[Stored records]
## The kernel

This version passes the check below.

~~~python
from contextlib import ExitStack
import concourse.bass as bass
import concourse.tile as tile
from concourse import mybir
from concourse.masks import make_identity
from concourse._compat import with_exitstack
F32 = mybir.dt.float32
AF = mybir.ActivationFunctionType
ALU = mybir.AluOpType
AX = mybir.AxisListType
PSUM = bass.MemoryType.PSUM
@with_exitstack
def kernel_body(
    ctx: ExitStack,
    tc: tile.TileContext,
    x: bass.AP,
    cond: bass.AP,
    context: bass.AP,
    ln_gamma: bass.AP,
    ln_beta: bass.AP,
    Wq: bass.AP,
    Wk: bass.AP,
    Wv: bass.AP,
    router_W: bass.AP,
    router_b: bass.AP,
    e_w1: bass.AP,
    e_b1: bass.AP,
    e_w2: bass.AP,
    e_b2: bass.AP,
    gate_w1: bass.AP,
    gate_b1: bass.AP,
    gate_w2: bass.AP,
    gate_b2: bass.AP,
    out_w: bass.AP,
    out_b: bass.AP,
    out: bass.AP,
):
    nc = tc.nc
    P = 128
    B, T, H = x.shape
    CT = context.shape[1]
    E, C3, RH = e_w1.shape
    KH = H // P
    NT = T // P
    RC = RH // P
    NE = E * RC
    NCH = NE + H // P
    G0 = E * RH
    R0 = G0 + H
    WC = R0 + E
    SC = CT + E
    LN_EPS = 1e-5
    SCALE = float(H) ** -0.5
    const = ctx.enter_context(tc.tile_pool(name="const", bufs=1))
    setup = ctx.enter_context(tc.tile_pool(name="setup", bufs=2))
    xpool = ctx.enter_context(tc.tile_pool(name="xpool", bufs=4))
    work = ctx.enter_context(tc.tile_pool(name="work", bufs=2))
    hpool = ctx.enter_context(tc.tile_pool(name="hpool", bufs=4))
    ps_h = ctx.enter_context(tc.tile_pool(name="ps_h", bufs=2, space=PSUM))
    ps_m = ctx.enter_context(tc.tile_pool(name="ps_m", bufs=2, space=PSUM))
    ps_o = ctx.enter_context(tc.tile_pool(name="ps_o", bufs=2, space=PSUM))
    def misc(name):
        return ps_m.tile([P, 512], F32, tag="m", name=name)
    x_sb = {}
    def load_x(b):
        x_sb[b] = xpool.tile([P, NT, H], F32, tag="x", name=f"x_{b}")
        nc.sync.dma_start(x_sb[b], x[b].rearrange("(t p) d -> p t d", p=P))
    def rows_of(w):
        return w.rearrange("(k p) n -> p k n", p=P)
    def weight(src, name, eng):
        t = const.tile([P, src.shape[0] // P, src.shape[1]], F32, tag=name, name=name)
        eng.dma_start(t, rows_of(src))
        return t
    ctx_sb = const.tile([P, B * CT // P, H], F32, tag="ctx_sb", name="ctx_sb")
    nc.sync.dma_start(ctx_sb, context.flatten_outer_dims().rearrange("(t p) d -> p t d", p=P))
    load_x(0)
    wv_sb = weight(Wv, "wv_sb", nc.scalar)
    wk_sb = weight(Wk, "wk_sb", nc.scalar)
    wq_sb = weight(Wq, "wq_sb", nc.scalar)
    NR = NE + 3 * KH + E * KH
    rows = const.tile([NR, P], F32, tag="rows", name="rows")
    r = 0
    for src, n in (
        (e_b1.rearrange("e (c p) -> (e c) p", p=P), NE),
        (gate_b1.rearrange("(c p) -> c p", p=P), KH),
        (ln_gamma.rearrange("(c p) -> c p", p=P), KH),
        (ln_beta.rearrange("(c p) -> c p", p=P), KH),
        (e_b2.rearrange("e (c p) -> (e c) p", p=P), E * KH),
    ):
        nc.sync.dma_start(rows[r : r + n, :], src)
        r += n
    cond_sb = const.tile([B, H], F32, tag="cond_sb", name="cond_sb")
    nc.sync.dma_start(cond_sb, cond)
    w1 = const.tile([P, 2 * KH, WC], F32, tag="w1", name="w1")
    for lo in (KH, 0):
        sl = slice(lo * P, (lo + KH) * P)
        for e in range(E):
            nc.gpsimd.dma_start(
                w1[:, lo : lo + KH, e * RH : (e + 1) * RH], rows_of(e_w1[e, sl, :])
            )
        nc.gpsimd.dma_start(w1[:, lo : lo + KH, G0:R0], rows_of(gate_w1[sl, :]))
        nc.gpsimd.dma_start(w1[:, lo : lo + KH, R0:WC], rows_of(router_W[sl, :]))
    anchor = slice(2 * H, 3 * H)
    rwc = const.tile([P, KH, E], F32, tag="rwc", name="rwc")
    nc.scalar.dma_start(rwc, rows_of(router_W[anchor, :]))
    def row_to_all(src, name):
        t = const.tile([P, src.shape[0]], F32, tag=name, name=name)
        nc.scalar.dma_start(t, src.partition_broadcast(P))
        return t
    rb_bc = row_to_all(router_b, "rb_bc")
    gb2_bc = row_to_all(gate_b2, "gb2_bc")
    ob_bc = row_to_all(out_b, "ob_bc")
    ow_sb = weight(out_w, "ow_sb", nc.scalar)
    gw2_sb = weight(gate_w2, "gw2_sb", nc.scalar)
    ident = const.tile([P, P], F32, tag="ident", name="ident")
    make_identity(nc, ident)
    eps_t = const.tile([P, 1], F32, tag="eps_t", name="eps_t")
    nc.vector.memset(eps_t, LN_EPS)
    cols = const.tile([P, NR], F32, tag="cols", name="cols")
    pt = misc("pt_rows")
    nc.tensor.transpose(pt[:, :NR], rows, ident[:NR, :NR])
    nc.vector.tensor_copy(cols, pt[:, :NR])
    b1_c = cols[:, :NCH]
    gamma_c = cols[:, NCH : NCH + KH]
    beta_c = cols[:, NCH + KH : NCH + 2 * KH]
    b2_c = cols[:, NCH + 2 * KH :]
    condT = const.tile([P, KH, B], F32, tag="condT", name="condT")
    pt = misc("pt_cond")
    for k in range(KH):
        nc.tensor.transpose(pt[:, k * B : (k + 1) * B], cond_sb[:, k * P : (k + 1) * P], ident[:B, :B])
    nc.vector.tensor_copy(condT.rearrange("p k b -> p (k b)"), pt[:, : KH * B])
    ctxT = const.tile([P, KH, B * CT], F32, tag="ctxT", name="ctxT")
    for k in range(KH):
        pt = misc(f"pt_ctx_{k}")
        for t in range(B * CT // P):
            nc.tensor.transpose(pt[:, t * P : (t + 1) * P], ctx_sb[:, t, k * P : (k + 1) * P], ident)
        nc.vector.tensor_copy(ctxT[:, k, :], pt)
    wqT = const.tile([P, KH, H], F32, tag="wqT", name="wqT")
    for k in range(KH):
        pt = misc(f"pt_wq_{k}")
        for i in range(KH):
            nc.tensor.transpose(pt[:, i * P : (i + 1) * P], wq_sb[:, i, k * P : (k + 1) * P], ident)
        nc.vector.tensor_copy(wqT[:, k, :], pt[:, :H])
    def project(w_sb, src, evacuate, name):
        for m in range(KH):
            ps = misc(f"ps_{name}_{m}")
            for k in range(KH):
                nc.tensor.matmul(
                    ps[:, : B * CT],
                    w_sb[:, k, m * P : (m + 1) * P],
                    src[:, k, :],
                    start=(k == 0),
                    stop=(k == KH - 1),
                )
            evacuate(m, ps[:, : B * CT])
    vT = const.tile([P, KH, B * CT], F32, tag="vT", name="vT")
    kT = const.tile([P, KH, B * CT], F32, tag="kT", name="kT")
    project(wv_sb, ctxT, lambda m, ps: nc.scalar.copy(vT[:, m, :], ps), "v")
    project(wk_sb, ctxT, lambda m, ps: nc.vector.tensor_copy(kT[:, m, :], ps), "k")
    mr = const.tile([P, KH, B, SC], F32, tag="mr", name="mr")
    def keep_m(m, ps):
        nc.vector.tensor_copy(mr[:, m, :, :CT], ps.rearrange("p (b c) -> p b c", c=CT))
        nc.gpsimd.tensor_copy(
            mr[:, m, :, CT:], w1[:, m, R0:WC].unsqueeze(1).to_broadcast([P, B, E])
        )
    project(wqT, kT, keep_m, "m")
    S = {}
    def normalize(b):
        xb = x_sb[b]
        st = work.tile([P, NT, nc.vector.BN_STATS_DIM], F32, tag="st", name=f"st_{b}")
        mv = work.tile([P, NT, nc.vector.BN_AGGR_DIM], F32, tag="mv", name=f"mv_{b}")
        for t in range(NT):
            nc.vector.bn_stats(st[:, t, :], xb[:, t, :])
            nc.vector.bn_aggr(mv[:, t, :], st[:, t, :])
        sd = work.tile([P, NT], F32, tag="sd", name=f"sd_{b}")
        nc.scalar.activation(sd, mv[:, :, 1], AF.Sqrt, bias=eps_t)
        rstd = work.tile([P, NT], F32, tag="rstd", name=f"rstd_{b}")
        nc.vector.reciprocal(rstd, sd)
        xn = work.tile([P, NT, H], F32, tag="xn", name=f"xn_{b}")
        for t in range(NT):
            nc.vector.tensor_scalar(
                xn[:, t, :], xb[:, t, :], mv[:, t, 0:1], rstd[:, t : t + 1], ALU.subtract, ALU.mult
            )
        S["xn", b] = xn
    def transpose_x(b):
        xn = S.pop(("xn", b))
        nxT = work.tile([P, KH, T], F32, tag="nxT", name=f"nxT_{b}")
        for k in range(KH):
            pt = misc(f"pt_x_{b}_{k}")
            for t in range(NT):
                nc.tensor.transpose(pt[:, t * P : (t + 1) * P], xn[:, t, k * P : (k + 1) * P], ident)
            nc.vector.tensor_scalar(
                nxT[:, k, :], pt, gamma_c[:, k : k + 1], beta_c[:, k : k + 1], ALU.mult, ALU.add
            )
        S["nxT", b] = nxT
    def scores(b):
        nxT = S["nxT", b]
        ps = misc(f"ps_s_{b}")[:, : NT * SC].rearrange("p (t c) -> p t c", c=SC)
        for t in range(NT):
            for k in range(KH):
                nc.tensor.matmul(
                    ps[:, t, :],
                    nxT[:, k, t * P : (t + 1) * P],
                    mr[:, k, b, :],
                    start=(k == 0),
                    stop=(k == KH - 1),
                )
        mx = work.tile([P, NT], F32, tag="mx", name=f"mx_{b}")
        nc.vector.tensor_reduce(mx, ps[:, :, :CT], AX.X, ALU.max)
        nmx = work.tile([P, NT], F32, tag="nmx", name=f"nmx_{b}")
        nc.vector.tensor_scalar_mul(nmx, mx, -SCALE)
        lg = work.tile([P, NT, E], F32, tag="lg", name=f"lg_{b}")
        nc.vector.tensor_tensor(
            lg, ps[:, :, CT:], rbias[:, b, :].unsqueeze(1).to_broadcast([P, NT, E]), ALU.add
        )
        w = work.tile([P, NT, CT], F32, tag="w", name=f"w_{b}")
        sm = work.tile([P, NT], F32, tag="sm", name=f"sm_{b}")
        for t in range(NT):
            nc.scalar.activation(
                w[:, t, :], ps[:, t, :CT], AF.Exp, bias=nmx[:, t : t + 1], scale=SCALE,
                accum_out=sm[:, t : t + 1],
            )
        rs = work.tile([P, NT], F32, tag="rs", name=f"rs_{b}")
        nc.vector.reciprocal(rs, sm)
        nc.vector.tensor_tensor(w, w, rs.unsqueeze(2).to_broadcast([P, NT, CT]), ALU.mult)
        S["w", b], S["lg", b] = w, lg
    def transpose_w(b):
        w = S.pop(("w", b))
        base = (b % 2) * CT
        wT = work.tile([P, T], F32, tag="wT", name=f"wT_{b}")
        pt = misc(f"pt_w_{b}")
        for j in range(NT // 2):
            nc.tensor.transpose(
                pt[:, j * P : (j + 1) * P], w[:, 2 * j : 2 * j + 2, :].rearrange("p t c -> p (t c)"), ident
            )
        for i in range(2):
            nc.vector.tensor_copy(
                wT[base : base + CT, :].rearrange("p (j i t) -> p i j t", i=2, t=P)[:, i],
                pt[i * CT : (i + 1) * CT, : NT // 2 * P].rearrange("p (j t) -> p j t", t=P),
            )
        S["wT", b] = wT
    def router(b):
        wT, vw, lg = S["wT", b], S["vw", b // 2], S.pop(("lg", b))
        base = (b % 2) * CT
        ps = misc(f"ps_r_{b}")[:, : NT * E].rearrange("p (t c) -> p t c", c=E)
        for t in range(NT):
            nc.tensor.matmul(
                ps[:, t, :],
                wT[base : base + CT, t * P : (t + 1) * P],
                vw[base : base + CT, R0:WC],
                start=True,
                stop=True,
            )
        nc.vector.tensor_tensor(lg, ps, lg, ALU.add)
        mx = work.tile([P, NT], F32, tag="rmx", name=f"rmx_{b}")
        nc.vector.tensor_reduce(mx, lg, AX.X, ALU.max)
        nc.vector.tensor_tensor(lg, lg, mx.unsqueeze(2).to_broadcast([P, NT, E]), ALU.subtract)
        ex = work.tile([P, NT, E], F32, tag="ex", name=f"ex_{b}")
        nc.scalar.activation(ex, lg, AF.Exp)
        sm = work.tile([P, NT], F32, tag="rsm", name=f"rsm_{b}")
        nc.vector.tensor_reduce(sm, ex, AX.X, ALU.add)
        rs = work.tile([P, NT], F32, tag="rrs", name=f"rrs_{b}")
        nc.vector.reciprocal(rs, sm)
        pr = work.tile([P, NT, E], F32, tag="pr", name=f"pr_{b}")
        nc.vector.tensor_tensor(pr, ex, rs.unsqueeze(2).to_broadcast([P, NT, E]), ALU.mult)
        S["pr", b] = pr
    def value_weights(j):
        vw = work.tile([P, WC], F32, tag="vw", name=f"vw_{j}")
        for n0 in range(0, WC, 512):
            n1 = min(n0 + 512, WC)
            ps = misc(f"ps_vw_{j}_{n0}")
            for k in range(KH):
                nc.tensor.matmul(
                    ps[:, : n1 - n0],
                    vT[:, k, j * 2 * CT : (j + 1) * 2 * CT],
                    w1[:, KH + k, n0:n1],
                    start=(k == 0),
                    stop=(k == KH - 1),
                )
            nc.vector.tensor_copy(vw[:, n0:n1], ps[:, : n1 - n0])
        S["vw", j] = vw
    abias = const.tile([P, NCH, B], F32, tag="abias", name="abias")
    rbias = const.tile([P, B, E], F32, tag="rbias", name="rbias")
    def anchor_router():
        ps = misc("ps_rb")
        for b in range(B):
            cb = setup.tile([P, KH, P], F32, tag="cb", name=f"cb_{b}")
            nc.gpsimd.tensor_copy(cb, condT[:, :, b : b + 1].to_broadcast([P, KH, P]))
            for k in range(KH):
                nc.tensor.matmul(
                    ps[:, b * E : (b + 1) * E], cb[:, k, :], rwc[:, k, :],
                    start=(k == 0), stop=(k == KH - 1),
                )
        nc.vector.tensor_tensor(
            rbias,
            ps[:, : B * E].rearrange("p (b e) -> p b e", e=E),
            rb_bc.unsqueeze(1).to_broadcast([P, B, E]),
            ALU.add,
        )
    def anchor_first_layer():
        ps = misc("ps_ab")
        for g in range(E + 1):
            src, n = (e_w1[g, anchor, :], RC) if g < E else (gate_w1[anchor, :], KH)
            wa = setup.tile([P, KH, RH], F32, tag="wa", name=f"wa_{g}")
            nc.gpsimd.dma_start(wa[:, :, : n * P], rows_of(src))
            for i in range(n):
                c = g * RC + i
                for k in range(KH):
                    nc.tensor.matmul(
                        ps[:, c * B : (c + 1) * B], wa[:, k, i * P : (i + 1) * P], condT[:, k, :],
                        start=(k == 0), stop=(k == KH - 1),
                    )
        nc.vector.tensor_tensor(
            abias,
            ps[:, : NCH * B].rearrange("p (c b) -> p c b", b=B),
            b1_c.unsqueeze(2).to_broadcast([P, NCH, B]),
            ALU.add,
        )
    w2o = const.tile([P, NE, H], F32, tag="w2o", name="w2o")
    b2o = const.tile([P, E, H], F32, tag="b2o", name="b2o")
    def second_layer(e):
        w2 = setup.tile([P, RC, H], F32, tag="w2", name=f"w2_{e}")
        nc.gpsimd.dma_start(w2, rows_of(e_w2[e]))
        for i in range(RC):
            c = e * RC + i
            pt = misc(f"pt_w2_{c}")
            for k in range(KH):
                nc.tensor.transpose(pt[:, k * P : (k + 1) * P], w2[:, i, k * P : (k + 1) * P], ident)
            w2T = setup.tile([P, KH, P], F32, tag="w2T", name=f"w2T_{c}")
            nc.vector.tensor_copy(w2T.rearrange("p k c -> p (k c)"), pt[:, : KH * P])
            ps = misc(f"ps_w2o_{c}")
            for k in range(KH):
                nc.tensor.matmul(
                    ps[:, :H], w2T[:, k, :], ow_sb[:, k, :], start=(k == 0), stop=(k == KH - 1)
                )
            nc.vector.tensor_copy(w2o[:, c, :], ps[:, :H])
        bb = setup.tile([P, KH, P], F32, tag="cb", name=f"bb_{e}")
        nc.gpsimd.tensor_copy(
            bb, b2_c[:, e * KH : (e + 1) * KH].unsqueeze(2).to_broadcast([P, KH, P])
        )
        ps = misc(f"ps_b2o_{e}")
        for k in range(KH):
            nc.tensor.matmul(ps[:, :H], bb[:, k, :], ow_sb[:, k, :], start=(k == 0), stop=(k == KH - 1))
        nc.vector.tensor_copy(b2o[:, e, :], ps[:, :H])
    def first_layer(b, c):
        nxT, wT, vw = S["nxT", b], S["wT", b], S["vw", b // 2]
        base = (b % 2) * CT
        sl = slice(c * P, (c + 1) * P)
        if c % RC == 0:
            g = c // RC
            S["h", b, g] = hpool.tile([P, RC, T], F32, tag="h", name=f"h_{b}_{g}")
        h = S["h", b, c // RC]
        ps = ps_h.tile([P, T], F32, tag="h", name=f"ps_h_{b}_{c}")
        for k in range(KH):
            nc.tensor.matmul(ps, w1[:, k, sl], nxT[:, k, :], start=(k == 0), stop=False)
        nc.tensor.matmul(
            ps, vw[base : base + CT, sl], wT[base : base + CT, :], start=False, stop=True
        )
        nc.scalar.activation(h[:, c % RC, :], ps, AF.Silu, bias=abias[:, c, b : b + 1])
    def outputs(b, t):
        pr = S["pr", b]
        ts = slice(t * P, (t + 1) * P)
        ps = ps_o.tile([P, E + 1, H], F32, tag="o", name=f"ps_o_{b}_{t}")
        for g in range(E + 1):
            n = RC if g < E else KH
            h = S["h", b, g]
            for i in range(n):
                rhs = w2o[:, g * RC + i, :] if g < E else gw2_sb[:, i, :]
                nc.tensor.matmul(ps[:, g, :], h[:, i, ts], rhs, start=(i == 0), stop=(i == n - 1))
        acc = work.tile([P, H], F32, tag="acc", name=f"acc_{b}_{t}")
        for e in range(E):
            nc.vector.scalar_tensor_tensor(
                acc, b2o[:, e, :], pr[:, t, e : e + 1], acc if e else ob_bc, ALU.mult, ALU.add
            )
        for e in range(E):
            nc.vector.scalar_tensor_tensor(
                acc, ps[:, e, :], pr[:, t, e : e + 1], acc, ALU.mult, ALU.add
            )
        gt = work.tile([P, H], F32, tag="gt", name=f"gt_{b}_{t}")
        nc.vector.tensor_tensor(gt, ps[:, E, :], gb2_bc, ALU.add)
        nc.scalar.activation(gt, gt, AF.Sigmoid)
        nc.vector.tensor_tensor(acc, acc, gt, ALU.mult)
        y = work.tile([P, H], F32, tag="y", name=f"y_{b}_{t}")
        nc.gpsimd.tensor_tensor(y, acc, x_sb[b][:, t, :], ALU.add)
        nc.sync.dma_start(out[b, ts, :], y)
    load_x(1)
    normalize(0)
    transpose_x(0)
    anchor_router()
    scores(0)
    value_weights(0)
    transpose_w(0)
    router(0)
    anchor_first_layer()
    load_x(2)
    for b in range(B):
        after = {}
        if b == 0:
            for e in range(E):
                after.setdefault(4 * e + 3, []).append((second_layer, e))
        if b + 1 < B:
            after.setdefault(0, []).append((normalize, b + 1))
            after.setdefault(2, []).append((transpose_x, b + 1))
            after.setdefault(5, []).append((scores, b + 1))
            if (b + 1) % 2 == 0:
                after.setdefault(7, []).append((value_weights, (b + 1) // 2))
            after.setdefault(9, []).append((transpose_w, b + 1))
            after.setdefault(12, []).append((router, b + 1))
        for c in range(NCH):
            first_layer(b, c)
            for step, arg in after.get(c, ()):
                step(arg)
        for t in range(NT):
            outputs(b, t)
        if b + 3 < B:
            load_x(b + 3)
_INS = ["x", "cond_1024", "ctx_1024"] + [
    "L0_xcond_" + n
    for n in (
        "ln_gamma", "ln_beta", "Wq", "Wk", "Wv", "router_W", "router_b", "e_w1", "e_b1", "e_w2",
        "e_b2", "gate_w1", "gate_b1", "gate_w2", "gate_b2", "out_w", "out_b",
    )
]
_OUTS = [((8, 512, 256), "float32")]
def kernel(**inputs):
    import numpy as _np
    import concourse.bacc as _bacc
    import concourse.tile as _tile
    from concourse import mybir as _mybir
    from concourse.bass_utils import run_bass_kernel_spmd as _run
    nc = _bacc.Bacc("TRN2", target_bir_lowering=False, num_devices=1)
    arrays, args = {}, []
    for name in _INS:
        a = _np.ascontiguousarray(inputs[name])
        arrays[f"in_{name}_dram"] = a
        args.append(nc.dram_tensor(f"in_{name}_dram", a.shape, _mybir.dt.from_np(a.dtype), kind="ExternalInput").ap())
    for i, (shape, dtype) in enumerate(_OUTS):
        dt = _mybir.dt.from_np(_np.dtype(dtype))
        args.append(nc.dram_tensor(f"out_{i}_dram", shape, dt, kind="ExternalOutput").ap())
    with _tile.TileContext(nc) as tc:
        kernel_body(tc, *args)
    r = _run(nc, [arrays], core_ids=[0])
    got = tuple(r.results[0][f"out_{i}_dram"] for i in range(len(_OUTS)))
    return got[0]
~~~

## [WHAT TO DO]
Examine the records and pull out every line where the string "append" occurs.

## [TASK SOLUTION]
                after.setdefault(4 * e + 3, []).append((second_layer, e))
            after.setdefault(0, []).append((normalize, b + 1))
            after.setdefault(2, []).append((transpose_x, b + 1))
            after.setdefault(5, []).append((scores, b + 1))
                after.setdefault(7, []).append((value_weights, (b + 1) // 2))
            after.setdefault(9, []).append((transpose_w, b + 1))
            after.setdefault(12, []).append((router, b + 1))
        args.append(nc.dram_tensor(f"in_{name}_dram", a.shape, _mybir.dt.from_np(a.dtype), kind="ExternalInput").ap())
        args.append(nc.dram_tensor(f"out_{i}_dram", shape, dt, kind="ExternalOutput").ap())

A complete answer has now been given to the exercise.